=== Section Start ===
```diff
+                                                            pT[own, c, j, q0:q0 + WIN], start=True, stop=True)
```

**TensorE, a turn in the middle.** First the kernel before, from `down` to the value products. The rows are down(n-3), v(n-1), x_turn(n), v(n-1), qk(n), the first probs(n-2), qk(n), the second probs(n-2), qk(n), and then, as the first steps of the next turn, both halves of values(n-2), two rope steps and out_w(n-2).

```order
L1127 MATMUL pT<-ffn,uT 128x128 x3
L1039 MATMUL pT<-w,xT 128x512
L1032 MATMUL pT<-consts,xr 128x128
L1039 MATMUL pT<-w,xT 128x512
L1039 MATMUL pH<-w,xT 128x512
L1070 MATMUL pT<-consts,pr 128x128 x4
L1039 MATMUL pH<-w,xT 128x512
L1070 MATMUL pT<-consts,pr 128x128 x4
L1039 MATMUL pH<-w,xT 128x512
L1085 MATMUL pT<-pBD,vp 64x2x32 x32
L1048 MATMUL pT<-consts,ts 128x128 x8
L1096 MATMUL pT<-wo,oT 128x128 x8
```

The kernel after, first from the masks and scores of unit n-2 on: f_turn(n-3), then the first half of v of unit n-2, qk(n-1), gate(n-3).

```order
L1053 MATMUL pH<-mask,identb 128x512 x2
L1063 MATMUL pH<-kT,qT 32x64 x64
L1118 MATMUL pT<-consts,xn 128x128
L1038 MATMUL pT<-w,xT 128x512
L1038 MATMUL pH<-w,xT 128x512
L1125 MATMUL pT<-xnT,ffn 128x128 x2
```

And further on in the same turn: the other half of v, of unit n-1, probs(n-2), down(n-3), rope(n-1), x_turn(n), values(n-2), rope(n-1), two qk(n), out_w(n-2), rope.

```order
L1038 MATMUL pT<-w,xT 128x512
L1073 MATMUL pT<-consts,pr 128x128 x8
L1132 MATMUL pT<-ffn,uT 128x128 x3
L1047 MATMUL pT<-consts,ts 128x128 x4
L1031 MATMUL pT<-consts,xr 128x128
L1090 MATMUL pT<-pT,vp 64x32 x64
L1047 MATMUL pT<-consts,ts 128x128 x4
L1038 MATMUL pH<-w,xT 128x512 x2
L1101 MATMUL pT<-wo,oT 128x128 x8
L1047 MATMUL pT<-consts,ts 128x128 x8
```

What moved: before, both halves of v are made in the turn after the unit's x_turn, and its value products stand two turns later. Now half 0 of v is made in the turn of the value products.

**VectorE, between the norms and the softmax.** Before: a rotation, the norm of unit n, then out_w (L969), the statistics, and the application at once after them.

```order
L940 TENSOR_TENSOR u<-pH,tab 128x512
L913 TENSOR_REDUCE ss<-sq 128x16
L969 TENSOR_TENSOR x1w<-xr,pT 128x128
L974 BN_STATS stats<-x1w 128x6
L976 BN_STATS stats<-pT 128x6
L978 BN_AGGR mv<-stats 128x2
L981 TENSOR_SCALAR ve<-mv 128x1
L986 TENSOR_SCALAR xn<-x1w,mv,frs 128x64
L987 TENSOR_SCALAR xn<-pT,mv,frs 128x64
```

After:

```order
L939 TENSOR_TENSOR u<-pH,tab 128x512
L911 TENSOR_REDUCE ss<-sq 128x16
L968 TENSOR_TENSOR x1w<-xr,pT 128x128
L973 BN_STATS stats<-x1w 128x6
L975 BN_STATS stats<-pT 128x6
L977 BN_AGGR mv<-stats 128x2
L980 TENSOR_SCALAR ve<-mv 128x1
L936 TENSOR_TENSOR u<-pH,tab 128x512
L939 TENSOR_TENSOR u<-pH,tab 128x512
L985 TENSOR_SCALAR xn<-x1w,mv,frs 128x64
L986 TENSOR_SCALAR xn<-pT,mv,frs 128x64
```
=== Section End ===
Once you have checked the entries above, say how many lines include the word "halves", and nothing beyond the number.

- Solution to the problem -
2